(Collected data entries)
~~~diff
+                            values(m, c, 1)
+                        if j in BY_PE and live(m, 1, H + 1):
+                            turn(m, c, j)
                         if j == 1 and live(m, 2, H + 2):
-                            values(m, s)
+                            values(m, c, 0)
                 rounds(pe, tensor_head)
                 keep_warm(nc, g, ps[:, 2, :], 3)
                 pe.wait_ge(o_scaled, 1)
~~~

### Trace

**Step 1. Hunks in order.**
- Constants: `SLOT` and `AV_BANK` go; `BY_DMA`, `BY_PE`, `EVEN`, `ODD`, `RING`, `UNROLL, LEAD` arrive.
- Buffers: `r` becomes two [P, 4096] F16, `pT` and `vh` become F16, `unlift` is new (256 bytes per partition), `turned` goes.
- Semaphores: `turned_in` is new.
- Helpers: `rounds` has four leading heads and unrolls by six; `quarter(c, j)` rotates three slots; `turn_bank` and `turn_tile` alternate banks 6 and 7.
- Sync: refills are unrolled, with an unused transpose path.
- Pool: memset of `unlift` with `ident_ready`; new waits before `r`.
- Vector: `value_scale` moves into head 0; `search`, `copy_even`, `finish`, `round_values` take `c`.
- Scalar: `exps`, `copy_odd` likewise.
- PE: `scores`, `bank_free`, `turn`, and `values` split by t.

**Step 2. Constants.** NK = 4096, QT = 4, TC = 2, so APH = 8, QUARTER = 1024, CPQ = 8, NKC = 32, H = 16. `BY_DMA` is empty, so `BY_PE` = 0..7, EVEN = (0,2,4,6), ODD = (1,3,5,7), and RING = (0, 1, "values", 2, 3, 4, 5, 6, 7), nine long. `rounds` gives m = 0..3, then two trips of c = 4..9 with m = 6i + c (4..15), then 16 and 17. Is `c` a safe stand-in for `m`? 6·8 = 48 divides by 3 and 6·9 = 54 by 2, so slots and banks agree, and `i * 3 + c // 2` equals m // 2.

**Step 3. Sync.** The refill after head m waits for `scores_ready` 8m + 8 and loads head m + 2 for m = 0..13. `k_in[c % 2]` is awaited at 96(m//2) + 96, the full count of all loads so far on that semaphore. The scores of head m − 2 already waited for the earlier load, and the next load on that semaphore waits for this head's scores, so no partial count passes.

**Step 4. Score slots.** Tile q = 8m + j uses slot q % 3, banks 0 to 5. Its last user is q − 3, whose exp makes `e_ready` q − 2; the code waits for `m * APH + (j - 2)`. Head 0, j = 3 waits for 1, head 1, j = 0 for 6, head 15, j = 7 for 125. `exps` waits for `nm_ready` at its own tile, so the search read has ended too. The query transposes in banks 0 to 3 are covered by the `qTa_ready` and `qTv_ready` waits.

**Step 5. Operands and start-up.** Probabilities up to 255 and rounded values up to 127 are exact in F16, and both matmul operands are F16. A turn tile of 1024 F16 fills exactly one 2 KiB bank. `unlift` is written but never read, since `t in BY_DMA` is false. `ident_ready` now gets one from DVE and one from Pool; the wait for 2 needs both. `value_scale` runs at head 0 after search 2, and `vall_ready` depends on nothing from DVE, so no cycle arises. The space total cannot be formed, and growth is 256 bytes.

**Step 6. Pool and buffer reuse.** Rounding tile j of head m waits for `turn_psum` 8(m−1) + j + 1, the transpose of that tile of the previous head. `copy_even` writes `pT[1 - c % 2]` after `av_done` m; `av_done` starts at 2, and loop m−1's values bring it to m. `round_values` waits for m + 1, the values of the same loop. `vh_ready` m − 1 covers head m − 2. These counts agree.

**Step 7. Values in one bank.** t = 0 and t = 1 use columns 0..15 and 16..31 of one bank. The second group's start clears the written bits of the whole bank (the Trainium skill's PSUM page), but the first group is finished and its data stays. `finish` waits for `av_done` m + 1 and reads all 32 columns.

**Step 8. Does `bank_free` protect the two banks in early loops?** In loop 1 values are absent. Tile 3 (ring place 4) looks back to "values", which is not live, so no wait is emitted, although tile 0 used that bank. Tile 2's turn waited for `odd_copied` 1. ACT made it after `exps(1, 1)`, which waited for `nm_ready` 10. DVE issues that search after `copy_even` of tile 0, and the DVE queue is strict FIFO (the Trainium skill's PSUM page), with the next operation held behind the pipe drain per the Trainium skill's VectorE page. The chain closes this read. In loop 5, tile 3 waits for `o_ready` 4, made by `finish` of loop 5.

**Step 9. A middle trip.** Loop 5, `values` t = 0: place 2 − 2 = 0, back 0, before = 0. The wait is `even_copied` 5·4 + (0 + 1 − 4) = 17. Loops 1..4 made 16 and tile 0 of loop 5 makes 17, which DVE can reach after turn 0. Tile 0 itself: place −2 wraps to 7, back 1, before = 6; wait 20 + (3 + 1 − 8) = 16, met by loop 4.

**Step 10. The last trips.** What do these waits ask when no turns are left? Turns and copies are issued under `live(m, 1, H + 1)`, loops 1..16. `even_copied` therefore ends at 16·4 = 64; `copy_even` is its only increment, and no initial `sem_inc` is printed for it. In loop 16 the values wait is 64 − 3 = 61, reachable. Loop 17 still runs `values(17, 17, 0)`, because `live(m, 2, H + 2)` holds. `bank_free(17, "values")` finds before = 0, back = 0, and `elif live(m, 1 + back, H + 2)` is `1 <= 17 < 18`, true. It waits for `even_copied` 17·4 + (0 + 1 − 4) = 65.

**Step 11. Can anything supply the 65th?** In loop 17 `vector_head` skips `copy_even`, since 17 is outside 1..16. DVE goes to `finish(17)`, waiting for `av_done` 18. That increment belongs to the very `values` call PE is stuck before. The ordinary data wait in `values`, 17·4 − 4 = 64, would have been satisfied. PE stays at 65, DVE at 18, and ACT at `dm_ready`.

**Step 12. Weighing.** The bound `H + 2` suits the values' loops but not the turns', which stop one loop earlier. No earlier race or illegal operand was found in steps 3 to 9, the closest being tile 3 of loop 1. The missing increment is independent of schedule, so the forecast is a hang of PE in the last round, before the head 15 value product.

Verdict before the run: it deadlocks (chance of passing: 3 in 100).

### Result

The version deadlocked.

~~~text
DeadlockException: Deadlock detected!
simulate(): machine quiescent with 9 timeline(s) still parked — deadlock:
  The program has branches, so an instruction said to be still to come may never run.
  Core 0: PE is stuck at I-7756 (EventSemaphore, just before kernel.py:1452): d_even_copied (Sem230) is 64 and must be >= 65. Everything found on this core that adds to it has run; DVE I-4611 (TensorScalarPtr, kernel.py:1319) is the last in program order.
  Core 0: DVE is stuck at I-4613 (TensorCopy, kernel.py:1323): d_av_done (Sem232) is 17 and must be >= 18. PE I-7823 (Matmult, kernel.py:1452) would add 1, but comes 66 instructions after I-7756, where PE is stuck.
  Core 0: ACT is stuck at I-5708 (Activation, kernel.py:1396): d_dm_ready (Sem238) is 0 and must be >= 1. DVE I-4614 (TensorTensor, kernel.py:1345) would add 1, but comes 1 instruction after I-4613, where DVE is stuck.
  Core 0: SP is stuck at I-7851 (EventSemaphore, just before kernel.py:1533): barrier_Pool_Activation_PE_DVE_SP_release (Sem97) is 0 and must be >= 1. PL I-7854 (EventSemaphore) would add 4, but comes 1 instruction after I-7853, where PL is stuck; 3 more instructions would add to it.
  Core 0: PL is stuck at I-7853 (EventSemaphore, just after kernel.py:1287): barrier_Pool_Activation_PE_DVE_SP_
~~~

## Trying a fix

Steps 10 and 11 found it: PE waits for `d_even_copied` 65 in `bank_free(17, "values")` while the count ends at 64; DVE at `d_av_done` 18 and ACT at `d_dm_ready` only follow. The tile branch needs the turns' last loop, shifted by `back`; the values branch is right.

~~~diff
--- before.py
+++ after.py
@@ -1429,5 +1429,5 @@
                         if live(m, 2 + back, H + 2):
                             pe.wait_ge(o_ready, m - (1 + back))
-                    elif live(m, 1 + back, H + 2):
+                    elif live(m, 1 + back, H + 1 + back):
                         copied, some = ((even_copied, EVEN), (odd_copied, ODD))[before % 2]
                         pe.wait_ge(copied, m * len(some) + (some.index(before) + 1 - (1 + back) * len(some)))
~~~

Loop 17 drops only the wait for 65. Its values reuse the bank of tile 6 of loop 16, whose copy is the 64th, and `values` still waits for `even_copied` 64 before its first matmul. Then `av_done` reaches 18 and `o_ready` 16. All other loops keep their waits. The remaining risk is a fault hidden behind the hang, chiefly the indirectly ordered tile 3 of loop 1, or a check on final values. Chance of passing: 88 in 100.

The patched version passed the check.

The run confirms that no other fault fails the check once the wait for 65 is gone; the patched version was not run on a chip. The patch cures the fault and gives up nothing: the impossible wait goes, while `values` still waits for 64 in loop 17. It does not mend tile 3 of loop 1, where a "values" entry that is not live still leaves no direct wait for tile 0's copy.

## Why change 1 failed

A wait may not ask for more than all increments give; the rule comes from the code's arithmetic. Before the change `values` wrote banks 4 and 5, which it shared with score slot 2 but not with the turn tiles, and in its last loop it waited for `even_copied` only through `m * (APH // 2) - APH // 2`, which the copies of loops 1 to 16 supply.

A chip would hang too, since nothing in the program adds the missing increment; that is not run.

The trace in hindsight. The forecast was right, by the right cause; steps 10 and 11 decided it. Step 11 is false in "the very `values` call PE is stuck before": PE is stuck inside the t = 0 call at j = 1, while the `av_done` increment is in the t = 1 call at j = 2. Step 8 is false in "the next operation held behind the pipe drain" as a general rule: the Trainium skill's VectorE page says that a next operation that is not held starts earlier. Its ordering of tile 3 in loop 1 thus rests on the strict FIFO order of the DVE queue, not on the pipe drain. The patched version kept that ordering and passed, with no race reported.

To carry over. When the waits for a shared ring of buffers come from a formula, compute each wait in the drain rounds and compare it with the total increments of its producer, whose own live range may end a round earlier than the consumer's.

## [TASK TO COMPLETE]
Here the output must be the lines above from the line with "11. Can anything" to the line with "Core 0: ACT", both included, duplicated word for word and nothing else.

## [EXERCISE RESPONSE]
**Step 11. Can anything supply the 65th?** In loop 17 `vector_head` skips `copy_even`, since 17 is outside 1..16. DVE goes to `finish(17)`, waiting for `av_done` 18. That increment belongs to the very `values` call PE is stuck before. The ordinary data wait in `values`, 17·4 − 4 = 64, would have been satisfied. PE stays at 65, DVE at 18, and ACT at `dm_ready`.

**Step 12. Weighing.** The bound `H + 2` suits the values' loops but not the turns', which stop one loop earlier. No earlier race or illegal operand was found in steps 3 to 9, the closest being tile 3 of loop 1. The missing increment is independent of schedule, so the forecast is a hang of PE in the last round, before the head 15 value product.

Verdict before the run: it deadlocks (chance of passing: 3 in 100).

### Result

The version deadlocked.

~~~text
DeadlockException: Deadlock detected!
simulate(): machine quiescent with 9 timeline(s) still parked — deadlock:
  The program has branches, so an instruction said to be still to come may never run.
  Core 0: PE is stuck at I-7756 (EventSemaphore, just before kernel.py:1452): d_even_copied (Sem230) is 64 and must be >= 65. Everything found on this core that adds to it has run; DVE I-4611 (TensorScalarPtr, kernel.py:1319) is the last in program order.
  Core 0: DVE is stuck at I-4613 (TensorCopy, kernel.py:1323): d_av_done (Sem232) is 17 and must be >= 18. PE I-7823 (Matmult, kernel.py:1452) would add 1, but comes 66 instructions after I-7756, where PE is stuck.
  Core 0: ACT is stuck at I-5708 (Activation, kernel.py:1396): d_dm_ready (Sem238) is 0 and must be >= 1. DVE I-4614 (TensorTensor, kernel.py:1345) would add 1, but comes 1 instruction after I-4613, where DVE is stuck.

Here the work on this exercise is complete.